Confused with current relationship ...

I agree with what Lezlers said. She may be an adult in years, but not in actions. Lupine73, your girl has made it clear what her priorities are, and at best your in third place and a video game is way ahead of you. It sounds like your living arrangements are tolerable for now, but as soon as you can manage a place of your own, I’d move out. She’s not going to change; she’s got no reason to. It sounds like you, on the other hand, have a rather nice, full life. Leave her, move on, and find better. You deserve it.

I think that’s part of the problem right there. It sounds as if, to her, you’re a roommate who she also happens to date. You’re looking at it as a committed live-in situation, which I gotta tell you, doesn’t happen that often in a house with mother and sister. Of course, if you don’t have your own room, and only sleep in her bed, my suggested viewpoint for her is a little harder to support, but we’ve already established that this girl doesn’t have the clearest grasp of reality in the world.

Yeah, get out as fast as you can. Screw inconvenience, screw expense. Just get out. This is NOT a good situation. Well, maybe if you offed the girlfriend. You seem to have a wonderful relationship with the mom and sister. :smiley:

Yeah, I’ve made that decision… I’m just saving up as much as I need to, getting an apt. and getting out as soon as I can. I’ve got all the essentials (bed, couple dressers, computer desk, etc)… I’ll furnish the rest of it as I go. Need to figure out about how much I’d need to save up to take care of the essentials (deposits, moving truck, phone, electric, internet… etc)…

In the name of all that’s naive or, at least, absurdly optimistic… maybe if she shows some kind of change once I’m out of there… maybe things could turn around. She made a comment, apparently, to her sister - something about “maybe it’s that I don’t have a chance to miss him”. Not an unusual or unreasonable sentiment… except that she was all for me moving in in the first place.
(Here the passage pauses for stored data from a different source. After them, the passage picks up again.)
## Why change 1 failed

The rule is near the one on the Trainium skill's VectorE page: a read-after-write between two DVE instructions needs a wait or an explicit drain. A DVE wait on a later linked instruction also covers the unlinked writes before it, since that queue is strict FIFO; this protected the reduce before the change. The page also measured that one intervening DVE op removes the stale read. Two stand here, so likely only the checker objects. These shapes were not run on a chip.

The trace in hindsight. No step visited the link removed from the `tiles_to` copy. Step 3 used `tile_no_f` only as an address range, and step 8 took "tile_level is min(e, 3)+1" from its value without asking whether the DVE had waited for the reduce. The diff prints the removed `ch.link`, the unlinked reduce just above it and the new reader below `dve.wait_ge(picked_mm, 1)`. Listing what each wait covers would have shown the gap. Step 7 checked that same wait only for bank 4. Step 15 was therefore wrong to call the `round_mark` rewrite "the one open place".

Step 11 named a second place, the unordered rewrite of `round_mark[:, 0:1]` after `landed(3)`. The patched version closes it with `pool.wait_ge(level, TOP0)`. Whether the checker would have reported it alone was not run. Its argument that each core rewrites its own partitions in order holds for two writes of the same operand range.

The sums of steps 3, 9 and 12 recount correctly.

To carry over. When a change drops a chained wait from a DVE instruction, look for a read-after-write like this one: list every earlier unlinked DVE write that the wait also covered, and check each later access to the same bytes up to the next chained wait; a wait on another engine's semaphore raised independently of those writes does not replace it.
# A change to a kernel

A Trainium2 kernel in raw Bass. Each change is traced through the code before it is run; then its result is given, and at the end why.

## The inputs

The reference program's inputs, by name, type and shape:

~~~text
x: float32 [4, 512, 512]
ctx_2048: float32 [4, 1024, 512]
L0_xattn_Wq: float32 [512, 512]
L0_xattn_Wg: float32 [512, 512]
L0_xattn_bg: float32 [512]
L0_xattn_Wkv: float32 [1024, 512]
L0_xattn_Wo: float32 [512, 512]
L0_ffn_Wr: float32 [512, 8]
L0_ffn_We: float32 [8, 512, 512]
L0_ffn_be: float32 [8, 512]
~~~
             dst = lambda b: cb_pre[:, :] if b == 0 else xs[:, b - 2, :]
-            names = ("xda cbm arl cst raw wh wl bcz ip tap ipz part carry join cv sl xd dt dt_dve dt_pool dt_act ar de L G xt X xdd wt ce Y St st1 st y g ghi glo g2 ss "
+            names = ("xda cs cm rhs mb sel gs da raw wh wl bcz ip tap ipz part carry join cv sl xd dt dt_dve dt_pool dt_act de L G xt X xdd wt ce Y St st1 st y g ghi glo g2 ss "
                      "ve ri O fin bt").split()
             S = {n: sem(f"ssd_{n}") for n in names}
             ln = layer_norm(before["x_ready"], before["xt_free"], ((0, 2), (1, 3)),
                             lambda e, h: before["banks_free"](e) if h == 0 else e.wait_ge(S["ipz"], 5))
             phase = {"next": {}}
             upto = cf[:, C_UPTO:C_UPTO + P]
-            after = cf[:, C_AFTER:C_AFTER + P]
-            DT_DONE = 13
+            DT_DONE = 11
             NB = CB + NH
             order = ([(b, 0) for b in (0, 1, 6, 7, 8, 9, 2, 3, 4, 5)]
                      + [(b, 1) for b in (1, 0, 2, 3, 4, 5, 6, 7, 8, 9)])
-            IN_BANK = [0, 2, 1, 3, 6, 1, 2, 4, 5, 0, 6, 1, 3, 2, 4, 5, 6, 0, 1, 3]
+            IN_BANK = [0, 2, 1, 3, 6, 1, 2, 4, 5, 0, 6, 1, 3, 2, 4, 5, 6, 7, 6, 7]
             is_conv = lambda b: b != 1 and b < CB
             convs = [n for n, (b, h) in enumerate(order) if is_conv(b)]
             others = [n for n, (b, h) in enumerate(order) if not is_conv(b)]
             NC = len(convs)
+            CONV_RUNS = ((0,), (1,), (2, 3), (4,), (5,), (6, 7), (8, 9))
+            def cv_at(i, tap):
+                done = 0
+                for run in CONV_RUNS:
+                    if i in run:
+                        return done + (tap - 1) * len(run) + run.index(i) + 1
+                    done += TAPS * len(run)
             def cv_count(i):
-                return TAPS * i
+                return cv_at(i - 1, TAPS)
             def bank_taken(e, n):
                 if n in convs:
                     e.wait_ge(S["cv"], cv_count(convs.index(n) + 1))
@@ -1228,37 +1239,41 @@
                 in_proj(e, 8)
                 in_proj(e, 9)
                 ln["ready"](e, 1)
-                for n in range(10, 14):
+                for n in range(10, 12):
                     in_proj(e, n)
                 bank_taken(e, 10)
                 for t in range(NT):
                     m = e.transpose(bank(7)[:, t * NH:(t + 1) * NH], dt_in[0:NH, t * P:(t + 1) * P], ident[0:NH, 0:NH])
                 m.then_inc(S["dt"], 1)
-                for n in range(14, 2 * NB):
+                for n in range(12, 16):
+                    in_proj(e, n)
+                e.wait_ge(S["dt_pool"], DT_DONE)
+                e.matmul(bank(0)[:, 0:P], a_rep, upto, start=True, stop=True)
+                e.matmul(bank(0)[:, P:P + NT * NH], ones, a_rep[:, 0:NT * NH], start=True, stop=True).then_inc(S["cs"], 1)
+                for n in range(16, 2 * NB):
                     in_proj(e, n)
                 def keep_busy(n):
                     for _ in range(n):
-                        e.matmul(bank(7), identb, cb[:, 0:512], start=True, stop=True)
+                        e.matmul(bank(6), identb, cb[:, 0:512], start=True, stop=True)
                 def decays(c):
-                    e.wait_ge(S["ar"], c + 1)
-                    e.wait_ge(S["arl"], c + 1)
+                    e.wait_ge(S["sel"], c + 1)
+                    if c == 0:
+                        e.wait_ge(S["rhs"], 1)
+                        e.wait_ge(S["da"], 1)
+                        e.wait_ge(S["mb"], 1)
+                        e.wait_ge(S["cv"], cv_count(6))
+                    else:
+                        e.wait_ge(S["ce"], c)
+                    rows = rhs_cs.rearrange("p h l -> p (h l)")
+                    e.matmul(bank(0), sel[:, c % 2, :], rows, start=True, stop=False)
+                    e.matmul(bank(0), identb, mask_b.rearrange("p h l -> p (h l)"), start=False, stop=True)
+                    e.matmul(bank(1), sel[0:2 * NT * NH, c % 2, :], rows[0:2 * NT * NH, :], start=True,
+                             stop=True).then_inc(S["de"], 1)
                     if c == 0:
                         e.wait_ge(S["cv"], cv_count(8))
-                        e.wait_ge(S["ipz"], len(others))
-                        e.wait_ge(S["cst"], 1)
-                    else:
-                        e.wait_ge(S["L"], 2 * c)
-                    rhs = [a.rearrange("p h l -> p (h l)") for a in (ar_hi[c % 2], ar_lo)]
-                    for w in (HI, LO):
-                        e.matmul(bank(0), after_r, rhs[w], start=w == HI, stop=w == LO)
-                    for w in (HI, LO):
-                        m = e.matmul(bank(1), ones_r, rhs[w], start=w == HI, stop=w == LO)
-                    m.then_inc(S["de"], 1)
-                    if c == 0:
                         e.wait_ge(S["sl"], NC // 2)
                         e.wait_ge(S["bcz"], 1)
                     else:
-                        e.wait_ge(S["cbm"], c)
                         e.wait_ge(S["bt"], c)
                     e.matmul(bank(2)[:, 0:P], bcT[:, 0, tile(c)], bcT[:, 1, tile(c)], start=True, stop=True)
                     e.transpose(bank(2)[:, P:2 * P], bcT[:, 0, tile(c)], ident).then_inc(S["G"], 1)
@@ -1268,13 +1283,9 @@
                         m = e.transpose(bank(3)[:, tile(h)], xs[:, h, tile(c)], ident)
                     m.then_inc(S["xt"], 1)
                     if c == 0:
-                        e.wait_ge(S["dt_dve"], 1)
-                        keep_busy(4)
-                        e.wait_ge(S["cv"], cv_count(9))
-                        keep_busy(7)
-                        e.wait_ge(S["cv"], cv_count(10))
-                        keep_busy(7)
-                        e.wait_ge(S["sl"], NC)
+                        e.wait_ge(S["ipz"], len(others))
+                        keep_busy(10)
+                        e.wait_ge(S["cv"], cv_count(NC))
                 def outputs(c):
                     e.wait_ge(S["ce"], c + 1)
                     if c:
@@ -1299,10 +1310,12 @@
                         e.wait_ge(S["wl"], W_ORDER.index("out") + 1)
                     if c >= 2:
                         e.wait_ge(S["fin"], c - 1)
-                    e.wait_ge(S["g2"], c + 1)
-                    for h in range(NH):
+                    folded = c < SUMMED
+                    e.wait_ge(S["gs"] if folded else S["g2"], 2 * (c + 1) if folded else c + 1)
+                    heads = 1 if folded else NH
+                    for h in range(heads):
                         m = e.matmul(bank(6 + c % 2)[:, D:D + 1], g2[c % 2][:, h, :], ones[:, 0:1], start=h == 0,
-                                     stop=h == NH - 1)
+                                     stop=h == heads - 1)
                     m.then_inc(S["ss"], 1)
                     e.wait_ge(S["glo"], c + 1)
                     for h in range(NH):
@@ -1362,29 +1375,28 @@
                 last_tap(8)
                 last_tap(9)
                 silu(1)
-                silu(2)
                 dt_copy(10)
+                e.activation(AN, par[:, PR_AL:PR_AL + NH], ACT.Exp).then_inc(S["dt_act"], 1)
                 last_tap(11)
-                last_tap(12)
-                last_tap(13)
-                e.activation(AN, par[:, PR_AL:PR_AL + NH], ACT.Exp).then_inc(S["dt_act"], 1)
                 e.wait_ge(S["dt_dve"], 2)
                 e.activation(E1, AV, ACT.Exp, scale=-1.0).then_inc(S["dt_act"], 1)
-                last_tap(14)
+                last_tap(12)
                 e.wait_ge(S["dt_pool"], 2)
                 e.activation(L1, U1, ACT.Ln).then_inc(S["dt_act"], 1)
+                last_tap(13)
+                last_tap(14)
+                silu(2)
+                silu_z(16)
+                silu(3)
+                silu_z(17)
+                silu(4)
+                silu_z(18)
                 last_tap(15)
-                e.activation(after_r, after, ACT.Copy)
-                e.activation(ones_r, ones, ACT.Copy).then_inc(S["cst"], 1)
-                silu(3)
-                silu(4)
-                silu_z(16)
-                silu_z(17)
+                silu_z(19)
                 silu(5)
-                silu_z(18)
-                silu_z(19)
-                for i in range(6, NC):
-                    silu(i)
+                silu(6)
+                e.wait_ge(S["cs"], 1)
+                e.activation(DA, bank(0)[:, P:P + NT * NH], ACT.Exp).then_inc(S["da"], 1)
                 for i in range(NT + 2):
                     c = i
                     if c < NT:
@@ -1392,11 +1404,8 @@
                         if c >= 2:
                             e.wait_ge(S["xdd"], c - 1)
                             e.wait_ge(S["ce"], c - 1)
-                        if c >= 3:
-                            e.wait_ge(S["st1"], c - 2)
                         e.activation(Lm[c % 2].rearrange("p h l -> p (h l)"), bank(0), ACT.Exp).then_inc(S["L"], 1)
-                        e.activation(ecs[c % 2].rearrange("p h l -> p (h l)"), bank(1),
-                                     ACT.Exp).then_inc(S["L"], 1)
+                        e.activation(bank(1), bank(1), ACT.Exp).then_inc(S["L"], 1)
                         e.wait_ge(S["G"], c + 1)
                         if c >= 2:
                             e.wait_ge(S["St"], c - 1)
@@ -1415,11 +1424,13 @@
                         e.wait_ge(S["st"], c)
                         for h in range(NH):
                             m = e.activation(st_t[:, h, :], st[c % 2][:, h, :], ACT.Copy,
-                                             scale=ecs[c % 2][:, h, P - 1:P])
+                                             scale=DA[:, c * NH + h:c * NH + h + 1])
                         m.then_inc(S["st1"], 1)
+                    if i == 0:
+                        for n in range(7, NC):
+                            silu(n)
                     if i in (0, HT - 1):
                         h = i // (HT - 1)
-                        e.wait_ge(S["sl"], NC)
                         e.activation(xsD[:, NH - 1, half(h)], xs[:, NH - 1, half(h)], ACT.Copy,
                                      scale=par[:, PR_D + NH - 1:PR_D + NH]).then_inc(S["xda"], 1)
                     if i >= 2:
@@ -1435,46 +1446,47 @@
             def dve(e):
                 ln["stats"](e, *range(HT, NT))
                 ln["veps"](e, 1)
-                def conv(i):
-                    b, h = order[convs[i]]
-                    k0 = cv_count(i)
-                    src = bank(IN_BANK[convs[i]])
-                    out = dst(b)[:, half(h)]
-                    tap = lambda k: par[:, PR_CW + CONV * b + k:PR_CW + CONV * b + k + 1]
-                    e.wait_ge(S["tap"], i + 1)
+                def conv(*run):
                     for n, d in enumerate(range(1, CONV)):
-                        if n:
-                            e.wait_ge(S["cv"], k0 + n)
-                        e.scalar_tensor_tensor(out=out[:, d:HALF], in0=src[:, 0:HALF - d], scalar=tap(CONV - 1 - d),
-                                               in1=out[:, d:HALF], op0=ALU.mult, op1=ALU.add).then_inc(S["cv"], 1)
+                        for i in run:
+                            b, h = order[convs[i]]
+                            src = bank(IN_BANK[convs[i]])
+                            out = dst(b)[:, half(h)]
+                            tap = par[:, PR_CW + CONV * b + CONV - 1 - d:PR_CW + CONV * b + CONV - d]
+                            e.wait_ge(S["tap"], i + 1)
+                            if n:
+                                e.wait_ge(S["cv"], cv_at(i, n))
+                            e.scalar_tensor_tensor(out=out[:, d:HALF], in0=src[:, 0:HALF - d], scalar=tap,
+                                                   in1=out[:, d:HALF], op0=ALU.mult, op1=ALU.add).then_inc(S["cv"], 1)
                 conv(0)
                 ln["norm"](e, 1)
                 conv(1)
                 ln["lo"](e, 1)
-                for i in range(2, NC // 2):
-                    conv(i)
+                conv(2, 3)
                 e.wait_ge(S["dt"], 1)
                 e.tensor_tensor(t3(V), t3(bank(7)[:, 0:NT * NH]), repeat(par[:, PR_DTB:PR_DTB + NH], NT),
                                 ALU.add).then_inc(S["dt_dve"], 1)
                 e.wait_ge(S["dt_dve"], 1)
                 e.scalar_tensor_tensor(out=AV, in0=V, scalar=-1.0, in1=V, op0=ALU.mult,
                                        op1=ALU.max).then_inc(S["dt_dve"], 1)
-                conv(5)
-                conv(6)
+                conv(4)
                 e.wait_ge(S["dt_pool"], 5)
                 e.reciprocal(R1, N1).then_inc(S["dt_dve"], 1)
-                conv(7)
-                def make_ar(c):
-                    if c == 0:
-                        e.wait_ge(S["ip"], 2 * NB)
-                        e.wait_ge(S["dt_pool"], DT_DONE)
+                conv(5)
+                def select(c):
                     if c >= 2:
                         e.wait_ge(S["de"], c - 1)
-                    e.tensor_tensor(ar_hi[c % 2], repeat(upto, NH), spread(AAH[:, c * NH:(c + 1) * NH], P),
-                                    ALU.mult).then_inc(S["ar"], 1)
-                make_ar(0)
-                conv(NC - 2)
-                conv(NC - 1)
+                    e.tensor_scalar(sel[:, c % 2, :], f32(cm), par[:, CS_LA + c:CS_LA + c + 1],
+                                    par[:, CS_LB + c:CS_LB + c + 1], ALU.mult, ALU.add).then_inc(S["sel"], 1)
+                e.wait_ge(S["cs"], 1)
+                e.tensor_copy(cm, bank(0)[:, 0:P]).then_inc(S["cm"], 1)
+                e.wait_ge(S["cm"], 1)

Nonetheless… moving out will at least put some distance between us, give me some more space to be myself and breathe a bit more. It’ll also eliminate that element from why she might be acting how she is. If nothing changes after that… say within a couple weeks… then I’m just ending it. For the record, I’m giving it the benefit of the doubt and will give it that one more shot… but I don’t expect it’s going to be any different. Could it happen? Sure. Do I expect it will? Signs say “No”.